Lithium ion conducting argyrodites have received growing attention as solid electrolytes for all-solid-state-batteries (ASSBs). The search for a novel lithium-argyrodite solid electrolyte was conducted in the Li₂S–SnS₂–SiS₂–P₂S₅ quasi-quaternary system. A systematic synthesis of Li_7+δ[Sn_kSi_1−k]_3+δ′P_1−δ′′S₁₂ (0.425 ≤ k ≤ 0.525) revealed a monophasic composition Li_6.96Sn_1.55Si_1.71P_0.8S₁₂ with a cubic argyrodite phase. In the argyrodite structure, Li is partially substituted by the smaller Sn and Si ions, which differs from the majority of argyrodite-type lithium ion conductors reported to date. The introduction of Si⁴⁺ and Sn⁴⁺ provided a cubic phase, and suppressed the undesirable phase transition to the low-conductive orthorhombic phase, which occurs in the original cubic Li–P–S argyrodite at ambient temperature. Li_6.96Sn_1.55Si_1.71P_0.8S₁₂ shows ionic conductivities of 8.5 × 10⁻⁵ S cm⁻¹ at 298 K and 1.3 × 10⁻³ S cm⁻¹ at 373 K with an activation energy of 34 kJ mol⁻¹, enabling cycling in an all-solid-state lithium cell when this material is employed as a solid electrolyte.

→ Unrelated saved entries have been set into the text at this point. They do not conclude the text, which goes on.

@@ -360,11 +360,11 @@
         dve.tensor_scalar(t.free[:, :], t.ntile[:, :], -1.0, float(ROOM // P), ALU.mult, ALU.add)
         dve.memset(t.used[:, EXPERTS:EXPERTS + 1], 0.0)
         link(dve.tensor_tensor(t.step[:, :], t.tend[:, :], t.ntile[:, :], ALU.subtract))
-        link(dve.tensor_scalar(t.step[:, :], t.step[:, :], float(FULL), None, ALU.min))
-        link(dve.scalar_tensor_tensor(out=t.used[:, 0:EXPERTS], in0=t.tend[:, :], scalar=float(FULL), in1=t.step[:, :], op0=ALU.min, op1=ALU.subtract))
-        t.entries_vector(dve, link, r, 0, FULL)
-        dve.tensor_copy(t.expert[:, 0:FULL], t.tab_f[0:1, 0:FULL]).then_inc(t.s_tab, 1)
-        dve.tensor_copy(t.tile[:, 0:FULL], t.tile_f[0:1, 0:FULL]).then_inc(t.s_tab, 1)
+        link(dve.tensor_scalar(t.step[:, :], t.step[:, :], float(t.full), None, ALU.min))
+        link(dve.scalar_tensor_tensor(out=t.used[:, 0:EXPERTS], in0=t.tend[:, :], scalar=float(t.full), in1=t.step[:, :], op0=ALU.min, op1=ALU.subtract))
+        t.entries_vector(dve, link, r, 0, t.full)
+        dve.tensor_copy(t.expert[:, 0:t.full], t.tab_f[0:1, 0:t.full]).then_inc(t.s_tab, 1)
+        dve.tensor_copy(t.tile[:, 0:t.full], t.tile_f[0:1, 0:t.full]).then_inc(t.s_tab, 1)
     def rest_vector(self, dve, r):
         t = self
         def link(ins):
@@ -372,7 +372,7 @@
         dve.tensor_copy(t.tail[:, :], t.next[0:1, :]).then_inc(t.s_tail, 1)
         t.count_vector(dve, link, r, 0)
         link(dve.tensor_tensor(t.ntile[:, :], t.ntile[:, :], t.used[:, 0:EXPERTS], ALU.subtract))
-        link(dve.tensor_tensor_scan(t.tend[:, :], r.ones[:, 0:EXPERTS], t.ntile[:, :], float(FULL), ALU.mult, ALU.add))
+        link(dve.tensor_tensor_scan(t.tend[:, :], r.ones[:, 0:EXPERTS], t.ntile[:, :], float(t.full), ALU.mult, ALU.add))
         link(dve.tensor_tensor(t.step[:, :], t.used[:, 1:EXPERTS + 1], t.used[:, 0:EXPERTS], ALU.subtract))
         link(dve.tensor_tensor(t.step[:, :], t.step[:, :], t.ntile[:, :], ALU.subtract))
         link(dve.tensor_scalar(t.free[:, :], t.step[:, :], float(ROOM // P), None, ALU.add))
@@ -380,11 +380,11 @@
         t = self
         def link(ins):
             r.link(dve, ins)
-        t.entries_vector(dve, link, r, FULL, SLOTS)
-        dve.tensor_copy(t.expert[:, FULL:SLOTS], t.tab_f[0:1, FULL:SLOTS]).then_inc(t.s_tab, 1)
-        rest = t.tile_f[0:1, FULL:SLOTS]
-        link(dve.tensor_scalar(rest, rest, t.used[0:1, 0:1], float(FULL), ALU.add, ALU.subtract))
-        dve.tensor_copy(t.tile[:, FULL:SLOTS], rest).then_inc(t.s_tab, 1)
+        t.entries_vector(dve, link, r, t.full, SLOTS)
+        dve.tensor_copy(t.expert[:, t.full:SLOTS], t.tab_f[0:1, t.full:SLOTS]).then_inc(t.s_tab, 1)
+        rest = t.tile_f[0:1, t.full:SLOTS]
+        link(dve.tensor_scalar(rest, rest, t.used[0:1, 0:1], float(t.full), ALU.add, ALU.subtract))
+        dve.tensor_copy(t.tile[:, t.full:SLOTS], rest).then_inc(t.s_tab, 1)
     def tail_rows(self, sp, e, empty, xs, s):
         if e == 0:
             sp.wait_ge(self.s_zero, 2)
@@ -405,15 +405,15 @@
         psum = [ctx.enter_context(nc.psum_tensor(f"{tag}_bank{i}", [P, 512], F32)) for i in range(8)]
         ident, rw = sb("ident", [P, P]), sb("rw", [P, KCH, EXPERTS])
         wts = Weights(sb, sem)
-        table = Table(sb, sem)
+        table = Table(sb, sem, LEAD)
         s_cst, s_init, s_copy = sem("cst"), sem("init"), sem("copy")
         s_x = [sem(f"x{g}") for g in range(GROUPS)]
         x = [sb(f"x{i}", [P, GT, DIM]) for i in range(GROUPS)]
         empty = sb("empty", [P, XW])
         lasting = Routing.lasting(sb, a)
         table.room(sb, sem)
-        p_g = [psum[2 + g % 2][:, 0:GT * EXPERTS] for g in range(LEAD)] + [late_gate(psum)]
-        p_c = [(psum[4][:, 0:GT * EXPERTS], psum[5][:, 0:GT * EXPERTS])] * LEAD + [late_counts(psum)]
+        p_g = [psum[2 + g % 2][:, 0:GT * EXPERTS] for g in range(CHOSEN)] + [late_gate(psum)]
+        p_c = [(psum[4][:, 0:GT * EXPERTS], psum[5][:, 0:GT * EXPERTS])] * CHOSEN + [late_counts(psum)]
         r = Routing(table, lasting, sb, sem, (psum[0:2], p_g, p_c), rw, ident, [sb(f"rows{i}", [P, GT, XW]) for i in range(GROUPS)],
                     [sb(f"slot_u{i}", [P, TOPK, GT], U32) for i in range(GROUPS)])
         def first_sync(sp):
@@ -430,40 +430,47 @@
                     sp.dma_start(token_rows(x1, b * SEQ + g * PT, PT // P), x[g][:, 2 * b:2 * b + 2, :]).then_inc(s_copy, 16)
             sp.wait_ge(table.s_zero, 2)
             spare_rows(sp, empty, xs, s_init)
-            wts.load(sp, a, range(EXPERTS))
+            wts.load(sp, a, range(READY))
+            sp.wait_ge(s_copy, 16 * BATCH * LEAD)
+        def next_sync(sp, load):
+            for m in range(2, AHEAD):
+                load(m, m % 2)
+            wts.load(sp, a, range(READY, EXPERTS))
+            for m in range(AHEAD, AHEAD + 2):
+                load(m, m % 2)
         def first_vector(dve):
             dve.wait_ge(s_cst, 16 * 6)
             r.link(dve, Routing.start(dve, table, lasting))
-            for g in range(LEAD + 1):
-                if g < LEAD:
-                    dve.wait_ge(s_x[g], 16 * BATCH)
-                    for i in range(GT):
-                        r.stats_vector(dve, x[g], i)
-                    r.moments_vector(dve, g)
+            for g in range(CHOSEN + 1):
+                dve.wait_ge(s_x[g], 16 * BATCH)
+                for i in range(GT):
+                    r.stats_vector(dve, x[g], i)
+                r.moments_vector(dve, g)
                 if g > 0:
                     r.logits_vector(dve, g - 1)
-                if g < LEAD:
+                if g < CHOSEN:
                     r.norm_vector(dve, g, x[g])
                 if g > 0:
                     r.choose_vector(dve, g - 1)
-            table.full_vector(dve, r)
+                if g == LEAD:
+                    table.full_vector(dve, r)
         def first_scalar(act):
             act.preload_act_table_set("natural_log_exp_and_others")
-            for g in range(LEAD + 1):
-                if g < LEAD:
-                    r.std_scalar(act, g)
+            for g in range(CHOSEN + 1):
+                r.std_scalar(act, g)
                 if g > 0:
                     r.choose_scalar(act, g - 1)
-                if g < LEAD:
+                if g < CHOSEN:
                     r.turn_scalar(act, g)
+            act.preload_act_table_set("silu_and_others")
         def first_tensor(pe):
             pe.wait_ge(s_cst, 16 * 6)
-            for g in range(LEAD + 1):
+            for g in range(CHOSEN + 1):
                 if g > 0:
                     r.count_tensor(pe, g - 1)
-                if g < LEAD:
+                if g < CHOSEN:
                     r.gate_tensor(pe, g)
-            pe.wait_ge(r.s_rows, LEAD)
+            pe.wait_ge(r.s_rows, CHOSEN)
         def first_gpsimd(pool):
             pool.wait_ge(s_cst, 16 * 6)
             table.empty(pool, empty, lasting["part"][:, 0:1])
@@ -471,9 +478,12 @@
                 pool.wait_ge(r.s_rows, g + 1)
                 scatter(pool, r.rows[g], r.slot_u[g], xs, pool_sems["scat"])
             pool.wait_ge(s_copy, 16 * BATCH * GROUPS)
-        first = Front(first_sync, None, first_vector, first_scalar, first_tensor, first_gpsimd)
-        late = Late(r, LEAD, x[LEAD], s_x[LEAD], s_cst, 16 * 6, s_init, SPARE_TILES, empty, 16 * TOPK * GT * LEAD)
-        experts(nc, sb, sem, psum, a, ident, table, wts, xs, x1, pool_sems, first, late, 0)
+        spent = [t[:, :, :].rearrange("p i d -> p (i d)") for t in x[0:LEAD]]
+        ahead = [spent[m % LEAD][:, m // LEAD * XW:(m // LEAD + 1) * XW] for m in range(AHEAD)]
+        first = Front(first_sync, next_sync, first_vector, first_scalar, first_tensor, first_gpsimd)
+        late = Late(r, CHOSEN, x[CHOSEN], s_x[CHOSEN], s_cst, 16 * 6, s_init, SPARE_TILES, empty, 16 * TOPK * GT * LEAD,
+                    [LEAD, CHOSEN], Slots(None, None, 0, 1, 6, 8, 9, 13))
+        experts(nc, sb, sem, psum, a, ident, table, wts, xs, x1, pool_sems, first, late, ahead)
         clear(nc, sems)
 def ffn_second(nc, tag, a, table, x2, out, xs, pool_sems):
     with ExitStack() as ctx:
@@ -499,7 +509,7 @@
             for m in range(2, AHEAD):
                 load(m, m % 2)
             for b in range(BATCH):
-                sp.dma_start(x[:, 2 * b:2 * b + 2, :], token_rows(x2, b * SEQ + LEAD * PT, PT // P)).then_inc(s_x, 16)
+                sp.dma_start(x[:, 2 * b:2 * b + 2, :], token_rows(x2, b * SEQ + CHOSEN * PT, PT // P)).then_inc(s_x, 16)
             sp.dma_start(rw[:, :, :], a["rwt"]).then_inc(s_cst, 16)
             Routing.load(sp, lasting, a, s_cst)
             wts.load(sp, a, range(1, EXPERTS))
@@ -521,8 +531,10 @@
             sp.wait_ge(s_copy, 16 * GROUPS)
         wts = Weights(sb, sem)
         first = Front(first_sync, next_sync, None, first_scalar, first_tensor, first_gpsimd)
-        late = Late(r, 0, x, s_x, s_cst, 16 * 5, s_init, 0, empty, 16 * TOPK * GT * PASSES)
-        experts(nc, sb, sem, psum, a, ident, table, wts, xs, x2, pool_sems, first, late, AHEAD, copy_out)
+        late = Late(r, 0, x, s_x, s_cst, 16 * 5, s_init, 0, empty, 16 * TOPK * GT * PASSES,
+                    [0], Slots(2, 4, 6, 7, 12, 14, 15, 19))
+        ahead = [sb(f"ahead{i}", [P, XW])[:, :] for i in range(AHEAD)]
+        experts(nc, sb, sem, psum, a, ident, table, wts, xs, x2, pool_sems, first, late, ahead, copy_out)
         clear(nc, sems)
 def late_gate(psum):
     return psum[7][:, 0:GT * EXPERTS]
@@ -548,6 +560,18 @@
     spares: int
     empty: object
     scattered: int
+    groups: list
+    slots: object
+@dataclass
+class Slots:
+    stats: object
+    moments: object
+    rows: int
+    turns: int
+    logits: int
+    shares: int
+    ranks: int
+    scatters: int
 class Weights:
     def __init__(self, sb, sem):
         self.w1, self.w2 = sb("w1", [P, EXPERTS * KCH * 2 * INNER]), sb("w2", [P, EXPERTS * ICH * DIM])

锂离子传导性银辉石作为全固态电池（ASSB）的固体电解质越来越受到关注。在Li ₂ S–SnS ₂ –SiS ₂ –P ₂ S ₅准四元体系中寻找一种新型的锂-香精锂固体电解质。李的系统性合成_{7+ δ} [Sn的_ķ的Si _{1- ķ} ] _{3+ δ '} P _{1 - δ ''} š ₁₂（0.425≤  ķ  ≤0.525）揭示了单相组成为Li _6.96的Sn _1.55的Si_1.71 P _0.8 S ₁₂，具有立方银辉石相。在青菱石结构中，Li被较小的Sn和Si离子部分取代，这与迄今报道的大多数绿泥石型锂离子导体不同。Si ⁴⁺和Sn ⁴⁺的引入提供了立方相，并抑制了向低导电正交晶相的不希望有的相变，这种相变发生在原始的室温Li-P-S菱镁矿中。Li _6.96 Sn _1.55 Si _1.71 P _0.8 S ₁₂在298 K和1.3×10下显示的离子电导率为8.5×10 ^-5  S cm ^-1373 K时为^-3  S cm ^-1，活化能为34 kJ mol ^-1，当该材料用作固体电解质时，可以在全固态锂电池中循环。